The Carmel Youth Assistance Program (CYAP) will host its inaugural Carmel Gala-Designing Bright Futures with Honorary Chair, Mayor Jim Brainard, on May 6, 2017. All proceeds from the event will benefit CYAP programs, which provide tutoring, mentoring, summer camps, and other assistance to Carmel youth and their families.

Carmel-Carmel Youth Assistance Program. Left to right ( MKelanie Lentz (ex-officio, CYAP board member), Guenter Haines (President of CYAP), and Maggie Figge (Intervention Advocate for CYAP. )
Carmel-Carmel Youth Assistance Program. Left to right ( Melanie Lentz (ex-officio, CYAP board member), Guenter Haines (President of CYAP), and Maggie Figge (Intervention Advocate for CYAP. )

March 2017

Writer / Janelle Morrison Photo / JJ Kaplan

Carmel Youth Assistance Program (CYAP) was formed in Fall 2015 to help strengthen youth and families through community involvement. Like other peer Youth Assistance Programs throughout Hamilton County, local volunteers develop and provide access to programs and services that promote positive growth experiences and enhance home and community relationships. CYAP works in collaboration with the Carmel Clay School District, city of Carmel, and the Hamilton County Superior Court. CYAP is one of six offices serving students and their families in the county.

Melanie Lentz from the Community Relations Department spoke about the city’s support of CYAP and collaboration in organizing the City of Carmel Gala. “The city has a vested interest in the organization,” Lentz said. “Other programs in the county have a ‘mayor’s ball’ or some sort of annual fundraiser. After discussion, the decision was made that the Carmel Gala would benefit the CYAP and its programs while incorporating the arts and things that benefit our community’s youth. The theme for the inaugural gala is Designing Bright Futures, and that is our focus. Our goal is that the Carmel Gala will be the CYAP’s largest annual fundraiser going forward.”

CYAP Board President Guenter Haines discussed what the organization’s goals are for 2017 and beyond. “The whole strategy around the gala besides its principal fund-raising mechanism, is creating a celebration of our city and what we’re about with the main focus being on our community’s children,” Haines said. “What we want to see is a perfect balance of people who just want to have a wonderful night out while celebrating a wonderful cause.
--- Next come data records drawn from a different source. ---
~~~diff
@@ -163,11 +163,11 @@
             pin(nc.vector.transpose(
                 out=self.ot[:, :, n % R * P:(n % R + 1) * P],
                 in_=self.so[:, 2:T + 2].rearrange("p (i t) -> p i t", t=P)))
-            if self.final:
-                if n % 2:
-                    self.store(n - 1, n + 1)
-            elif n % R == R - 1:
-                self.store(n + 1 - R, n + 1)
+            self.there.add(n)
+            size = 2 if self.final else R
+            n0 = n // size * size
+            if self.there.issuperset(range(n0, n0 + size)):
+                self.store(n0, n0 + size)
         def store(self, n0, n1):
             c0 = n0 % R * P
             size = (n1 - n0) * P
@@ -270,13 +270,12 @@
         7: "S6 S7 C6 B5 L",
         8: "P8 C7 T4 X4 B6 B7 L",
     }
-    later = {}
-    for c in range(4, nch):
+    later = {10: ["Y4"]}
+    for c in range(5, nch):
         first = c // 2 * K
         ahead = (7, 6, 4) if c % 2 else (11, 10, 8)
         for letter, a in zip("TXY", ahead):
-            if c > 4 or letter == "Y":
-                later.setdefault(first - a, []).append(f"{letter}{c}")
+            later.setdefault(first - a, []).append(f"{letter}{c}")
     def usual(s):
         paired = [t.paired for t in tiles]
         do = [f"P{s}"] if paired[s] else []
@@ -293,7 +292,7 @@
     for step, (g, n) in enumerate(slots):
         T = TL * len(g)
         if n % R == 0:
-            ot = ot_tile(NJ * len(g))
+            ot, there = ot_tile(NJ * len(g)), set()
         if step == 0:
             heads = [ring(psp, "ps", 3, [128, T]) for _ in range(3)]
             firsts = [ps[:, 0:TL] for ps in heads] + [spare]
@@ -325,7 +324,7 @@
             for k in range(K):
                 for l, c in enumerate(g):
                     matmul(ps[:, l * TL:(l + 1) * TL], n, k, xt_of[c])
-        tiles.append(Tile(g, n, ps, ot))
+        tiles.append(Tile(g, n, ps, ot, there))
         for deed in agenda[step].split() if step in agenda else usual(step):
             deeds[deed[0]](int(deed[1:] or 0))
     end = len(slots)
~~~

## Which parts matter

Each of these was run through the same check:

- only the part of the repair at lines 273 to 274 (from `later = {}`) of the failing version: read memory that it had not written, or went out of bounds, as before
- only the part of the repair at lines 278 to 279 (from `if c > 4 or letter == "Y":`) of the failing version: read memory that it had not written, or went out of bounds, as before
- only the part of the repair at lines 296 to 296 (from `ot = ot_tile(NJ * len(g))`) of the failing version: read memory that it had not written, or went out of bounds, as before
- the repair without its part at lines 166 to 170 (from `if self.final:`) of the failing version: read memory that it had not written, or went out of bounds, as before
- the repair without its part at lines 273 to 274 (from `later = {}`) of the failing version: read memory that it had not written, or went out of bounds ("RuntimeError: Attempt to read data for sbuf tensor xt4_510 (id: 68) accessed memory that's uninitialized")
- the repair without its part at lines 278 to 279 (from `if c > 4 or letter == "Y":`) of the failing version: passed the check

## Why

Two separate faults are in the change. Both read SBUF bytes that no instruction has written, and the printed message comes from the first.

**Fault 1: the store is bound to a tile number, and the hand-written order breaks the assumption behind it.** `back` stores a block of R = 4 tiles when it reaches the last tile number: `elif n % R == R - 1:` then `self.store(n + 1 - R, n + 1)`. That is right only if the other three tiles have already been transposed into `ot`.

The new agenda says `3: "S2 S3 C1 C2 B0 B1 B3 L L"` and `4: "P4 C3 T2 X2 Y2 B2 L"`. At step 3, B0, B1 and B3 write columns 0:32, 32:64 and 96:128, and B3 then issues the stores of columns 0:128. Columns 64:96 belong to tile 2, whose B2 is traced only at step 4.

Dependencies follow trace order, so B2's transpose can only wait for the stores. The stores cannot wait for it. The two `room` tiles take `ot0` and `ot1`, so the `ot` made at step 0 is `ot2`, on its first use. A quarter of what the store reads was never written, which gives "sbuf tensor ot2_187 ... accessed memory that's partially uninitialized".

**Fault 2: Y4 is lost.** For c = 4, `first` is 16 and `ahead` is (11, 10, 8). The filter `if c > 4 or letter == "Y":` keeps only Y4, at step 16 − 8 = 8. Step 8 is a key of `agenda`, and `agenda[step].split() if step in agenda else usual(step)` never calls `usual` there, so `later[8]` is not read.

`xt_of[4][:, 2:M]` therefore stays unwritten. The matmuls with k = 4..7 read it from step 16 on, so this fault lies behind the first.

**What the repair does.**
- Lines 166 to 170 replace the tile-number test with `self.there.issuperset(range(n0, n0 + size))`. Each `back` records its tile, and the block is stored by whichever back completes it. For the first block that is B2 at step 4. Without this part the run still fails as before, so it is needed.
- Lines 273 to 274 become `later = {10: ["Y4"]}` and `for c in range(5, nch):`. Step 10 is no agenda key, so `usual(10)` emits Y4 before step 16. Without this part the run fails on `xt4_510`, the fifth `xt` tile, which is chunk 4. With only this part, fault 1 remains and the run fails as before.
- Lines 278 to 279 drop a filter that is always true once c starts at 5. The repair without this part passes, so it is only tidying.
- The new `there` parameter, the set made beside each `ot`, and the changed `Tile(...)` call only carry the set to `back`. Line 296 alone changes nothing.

It also allows the opportunity for us to potentially recruit members of our community as volunteers or mentors, as well as engaging corporate partners in perpetuity for this wonderful not-for-profit.”

Haines explained that the reason why the youth assistance programs work is because the programs are hyperlocal and that the CYAP is a franchise of a great concept that was started in Hamilton County. The Early Intervention Advocates in each community work under the appointment of Judge Paul Felix, Hamilton County Circuit Court and Judge Steven Nation, Hamilton County Superior Court 1.
“When you have a community 85,000 people and with that, mental health issues that cross the boundaries of socioeconomic status, that in and of itself is a challenge,” Haines said. “Many of us are one job or major health issue from being in crisis and needing the services that CYAP provides. We all likely know somebody in that situation. The children are the first in the family that typically manifest the challenges of the family and the teachers are usually the first people to see that. Our purpose is to be proactive rather than reactive. By the time the children get into the probate system, many times it is too late.”

According to Haines, the board will be able to focus on creating a “war chest” of funding from the proceeds of the gala. Along with the grants from the city and county, the funds will enable the CYAP to expediently assist children and increase their staff and programs to stay ahead of the unbelievable demand that exists in the community. The CYAP will also continue to create opportunities for the local youth to assist their peers through peer tutoring initiatives and fundraising opportunities. The concept is to raise awareness and empower the children to help their peers while building their own self-worth.

Maggie Figge, early intervention advocate for CYAP, was a social worker at Creekside Middle School for six years prior to joining CYAP. Her familiarity with the school principals, guidance counselors, and teachers has benefited her advocacy efforts as she met with every school in the Carmel Clay Schools system to educate them about CYAP’s role and purpose.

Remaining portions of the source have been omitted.